Experiment tracking is a feature that automatically traces and persists some information for the input and output of PAL procedure execution. Each PAL procedure call is identified by a tracking ID. The tracking ID consists of two parts: an experiment ID and a run ID, representing one experiment and one run respectively. Logically, the relationship between experiment and run is one-to-many. One experiment usually targets a single task such as fitting, predicting, or scoring, with a selected algorithm. Users may have multiple runs for the same experiment while exploring different hyperparameters and/or datasets.
The persisted information for experiment tracking consists of two parts: tracking metadata and tracking logs. Different APIs are available to retrieve them. Tracking metadata records information about the invoked PAL procedure and its current running status. Tracking logs are persisted in chronological order, each of them has a log type, log value and log timestamp.

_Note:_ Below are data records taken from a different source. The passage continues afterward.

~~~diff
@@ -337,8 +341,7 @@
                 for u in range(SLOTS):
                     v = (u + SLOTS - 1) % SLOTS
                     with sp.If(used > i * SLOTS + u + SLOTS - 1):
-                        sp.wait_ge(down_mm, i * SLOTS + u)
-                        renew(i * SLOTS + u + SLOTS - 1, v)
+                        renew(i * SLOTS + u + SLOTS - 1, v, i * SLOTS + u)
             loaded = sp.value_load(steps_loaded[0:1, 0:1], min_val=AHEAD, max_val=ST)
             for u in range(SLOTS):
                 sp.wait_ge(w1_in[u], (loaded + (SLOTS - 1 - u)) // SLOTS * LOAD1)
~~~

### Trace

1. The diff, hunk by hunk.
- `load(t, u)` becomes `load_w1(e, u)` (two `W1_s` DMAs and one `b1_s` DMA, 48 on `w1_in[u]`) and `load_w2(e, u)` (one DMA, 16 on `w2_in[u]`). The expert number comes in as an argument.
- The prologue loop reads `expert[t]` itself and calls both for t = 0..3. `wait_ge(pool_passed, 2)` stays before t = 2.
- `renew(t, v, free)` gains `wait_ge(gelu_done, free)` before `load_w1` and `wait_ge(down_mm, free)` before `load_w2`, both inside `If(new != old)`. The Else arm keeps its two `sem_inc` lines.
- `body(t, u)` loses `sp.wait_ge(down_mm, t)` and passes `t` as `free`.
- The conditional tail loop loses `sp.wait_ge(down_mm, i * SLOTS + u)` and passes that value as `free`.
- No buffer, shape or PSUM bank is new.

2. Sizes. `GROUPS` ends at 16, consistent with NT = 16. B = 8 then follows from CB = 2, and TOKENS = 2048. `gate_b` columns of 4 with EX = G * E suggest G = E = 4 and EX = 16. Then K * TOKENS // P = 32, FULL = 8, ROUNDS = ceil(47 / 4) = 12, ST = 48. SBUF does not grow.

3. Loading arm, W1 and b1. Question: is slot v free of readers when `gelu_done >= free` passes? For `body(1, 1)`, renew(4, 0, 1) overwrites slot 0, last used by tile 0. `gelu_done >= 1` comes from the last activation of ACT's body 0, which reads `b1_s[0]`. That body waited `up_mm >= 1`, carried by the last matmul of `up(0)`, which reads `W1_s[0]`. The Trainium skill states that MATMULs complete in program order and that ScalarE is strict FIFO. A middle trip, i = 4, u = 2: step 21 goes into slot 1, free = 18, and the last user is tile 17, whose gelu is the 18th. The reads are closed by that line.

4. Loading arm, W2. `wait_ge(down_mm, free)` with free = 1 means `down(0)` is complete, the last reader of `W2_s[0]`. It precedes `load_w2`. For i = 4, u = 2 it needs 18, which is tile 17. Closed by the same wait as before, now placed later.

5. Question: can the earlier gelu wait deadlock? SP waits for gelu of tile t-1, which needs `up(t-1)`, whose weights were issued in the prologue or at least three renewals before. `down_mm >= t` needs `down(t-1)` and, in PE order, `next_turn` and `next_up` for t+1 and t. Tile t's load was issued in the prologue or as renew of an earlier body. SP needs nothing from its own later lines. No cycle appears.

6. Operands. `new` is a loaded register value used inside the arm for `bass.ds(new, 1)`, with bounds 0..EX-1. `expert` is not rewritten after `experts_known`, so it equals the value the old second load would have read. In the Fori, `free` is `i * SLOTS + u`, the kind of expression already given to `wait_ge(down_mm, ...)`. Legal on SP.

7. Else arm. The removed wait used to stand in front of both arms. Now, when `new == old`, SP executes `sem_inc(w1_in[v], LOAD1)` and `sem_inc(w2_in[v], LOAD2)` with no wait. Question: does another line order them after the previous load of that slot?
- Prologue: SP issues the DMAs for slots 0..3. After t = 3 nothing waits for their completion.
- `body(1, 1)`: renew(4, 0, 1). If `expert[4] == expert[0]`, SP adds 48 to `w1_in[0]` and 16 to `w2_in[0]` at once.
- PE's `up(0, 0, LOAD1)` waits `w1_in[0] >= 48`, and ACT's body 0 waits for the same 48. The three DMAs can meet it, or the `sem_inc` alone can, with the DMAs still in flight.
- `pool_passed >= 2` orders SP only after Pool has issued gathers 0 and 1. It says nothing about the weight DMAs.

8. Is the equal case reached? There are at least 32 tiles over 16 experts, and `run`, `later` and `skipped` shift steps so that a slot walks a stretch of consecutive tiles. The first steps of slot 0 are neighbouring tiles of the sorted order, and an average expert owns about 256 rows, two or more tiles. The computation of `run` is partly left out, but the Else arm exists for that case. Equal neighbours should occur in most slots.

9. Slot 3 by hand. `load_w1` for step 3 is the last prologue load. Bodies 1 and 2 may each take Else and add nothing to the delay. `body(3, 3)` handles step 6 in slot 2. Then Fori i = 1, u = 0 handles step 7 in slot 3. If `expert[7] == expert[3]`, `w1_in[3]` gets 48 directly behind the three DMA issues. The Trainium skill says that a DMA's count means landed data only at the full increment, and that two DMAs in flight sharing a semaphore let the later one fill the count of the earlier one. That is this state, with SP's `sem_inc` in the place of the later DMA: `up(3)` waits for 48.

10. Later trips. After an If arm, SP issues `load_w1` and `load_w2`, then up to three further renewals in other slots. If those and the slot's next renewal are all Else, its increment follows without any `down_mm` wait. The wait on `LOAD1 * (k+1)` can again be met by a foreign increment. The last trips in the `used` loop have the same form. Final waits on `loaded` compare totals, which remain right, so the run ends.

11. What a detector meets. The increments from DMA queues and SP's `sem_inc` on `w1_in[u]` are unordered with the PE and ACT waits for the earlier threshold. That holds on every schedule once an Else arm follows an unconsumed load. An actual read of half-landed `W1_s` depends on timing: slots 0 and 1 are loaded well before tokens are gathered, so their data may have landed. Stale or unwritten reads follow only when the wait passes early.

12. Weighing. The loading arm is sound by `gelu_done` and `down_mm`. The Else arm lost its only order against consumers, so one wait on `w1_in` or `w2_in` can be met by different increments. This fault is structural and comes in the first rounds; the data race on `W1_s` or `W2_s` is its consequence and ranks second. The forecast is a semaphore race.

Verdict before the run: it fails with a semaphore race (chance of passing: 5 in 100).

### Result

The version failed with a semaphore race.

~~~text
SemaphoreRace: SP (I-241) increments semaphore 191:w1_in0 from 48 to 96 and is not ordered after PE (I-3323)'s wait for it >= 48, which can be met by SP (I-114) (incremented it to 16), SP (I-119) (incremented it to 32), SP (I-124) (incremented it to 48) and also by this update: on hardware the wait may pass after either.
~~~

The available log types include:
Reproducing the exact same result with a given dataset and configuration is a fundamental requirement in model development. It can be used for validating findings, debugging models, and ensuring consistent behavior over time. The logs of input parameters, dataset metadata, and tracking metadata are essential information for achieving this purpose.
The model signature log can guide users in executing prediction and scoring tasks with a derived model. Metric and figure logs can be used for analyzing model performance.
Model Storage is another important feature for model development. Users can identify a model by model name and model version. Model storage serves as the standard source for machine learning models when committing prediction, scoring and evaluation tasks. Besides, newly generated models can be pushed into model storage with a selected model name and model version.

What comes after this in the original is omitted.